Good question.
I'll try to answer it with examples. Let say we have a DNA sequence:
ACGTACGTACGTACGTACGTACGTACGAGACTACGT
Now, for some unknown reason DNA break occurs:
ACGTACGTACGTACGTA | CGTACGTACGAGACTACGT
DNA ends can be joined back:
ACGTACGTACGTACGTACGTACGTACGAGACTACGT
In this example, no evidence of breakage is present.
ACGTACGTACGTACGTATACGTACGTACGTACGAGACTACGT
_________________^----^___________________
In this example, DNA breakage site has additional DNA inserted that is duplicate of one DNA end.
ACGTACGTACGTACGTATTTTTAAAAACCCCGGGCGTACGTACGAGACTACGT
_________________^---------------^___________________
In this example, DNA breakage site has additional DNA inserted and it is unclear were it came from.
This "unclear were it came from" DNA is called "non-template DNA".
DNA end joining mechanism determines such addition of extra DNA in break site (see, http://en.wikipedia.org/wiki/Non-homologous_end_joining).
In breakpoint sequencing there are problems where inserted DNA is longer than reads, because it's hard (maybe even impossible) to map breakpoint.
DNA: ACGTACGTACGTACGTATACGTACGTACGTACGAGACTACGT
# ^^^^^^
Reads: ----------- ----------- ----------- ----------- ----------- -----------
----------- ----------- ------------- ----------- -----------
In this example reads mapped all breakage site (DNA ends + insert): CGTATACGTACGT - now we know that there changes in our DNA and we can still trace back were those changes come from.

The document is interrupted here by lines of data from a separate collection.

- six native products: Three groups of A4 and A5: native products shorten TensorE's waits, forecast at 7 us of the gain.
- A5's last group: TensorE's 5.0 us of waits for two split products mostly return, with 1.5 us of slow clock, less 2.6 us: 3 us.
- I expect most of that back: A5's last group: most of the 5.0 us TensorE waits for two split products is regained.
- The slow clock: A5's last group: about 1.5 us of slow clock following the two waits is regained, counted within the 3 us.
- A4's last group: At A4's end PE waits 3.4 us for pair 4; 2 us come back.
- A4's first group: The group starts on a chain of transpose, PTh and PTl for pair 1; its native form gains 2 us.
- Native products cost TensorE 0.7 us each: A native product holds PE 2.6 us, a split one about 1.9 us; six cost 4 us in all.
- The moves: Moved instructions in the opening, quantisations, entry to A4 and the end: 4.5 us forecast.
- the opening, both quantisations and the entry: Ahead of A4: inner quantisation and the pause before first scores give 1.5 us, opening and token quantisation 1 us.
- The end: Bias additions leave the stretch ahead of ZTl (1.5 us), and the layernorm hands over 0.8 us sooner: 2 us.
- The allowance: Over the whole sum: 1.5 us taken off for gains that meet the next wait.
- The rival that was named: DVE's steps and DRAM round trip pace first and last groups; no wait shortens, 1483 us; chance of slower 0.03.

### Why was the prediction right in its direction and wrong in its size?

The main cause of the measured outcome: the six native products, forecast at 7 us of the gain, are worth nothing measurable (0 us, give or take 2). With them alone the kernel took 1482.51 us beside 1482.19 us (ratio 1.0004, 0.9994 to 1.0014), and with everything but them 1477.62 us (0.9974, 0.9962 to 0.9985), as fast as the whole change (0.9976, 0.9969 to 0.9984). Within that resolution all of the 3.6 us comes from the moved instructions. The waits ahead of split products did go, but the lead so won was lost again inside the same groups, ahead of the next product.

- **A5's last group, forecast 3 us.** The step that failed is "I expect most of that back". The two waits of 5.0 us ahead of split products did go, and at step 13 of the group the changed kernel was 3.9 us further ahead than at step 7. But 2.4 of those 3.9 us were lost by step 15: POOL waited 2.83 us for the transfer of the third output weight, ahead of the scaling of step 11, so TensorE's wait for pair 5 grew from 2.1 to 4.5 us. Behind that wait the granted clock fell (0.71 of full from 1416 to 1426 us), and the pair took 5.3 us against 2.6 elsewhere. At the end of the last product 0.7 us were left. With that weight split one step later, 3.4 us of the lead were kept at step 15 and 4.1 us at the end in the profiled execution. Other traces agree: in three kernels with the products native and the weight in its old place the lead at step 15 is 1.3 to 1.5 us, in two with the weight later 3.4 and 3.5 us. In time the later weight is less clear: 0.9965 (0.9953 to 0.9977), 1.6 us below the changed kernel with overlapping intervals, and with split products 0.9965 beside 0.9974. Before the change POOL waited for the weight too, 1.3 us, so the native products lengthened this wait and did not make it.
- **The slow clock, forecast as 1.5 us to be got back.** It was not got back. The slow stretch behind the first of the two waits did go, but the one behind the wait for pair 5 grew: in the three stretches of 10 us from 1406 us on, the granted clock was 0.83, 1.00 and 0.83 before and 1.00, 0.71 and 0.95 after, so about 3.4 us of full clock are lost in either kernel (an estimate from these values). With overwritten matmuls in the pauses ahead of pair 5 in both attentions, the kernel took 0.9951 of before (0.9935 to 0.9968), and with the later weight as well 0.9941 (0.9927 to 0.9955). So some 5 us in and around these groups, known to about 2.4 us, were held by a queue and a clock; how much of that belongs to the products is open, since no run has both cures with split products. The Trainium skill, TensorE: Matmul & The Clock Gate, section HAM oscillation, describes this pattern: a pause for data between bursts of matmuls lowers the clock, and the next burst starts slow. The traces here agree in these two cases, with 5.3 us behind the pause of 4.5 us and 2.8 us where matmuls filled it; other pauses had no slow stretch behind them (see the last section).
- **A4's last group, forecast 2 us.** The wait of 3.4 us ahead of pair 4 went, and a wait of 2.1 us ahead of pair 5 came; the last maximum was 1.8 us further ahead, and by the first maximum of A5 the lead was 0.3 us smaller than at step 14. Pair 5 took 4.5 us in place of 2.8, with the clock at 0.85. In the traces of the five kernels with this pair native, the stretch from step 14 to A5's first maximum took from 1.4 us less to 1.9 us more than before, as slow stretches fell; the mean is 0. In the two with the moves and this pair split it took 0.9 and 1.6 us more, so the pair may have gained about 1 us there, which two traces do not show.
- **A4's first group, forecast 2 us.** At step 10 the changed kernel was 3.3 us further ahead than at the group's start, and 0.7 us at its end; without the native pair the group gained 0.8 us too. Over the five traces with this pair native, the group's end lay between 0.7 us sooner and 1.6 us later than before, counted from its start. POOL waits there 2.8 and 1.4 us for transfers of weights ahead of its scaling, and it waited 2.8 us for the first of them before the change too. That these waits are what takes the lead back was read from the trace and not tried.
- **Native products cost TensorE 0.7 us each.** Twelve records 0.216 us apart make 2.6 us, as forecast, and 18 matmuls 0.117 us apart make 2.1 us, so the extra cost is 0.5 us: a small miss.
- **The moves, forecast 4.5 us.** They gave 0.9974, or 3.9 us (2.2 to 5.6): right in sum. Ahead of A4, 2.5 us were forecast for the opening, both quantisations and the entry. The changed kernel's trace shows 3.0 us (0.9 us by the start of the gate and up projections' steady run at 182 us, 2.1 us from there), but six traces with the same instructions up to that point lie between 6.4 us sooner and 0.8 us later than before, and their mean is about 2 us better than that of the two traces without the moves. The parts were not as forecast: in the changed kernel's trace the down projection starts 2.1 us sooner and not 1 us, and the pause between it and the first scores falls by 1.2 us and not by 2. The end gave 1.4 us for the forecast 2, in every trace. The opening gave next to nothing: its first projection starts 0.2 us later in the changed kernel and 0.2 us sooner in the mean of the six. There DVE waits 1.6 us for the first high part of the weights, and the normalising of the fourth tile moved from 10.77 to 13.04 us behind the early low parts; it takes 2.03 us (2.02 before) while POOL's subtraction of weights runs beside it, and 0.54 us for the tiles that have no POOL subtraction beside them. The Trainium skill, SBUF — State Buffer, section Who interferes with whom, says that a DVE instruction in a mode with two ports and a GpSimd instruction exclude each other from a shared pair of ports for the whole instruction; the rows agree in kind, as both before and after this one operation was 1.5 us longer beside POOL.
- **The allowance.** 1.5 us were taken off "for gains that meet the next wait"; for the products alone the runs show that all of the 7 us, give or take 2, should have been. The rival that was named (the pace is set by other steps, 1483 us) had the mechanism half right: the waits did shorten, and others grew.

DNA: ACGTACGTACGTACGTATTTTTAAAAACCCCGGGCGTACGTACGAGACTACGT
# ^^^^^^^^^^^^^^^^^
Short reads: ---- ---- ---- ---- ---- ---- ---- ---- ---- ----
---- ---- ---- ---- ---- ---- ---- ---- ----
In this example, with such long insertion (that is non-template) it's hard to trace back native DNA site.
Edit
In order to solve this problem Sanger sequencing is used at the guessed breakpoint site.
See figure 4A from http://www.sciencedirect.com/science/article/pii/S0092867411008853 In breakpoint 6 (3105 strand): there is 64bp insertion of non-template (probably) DNA.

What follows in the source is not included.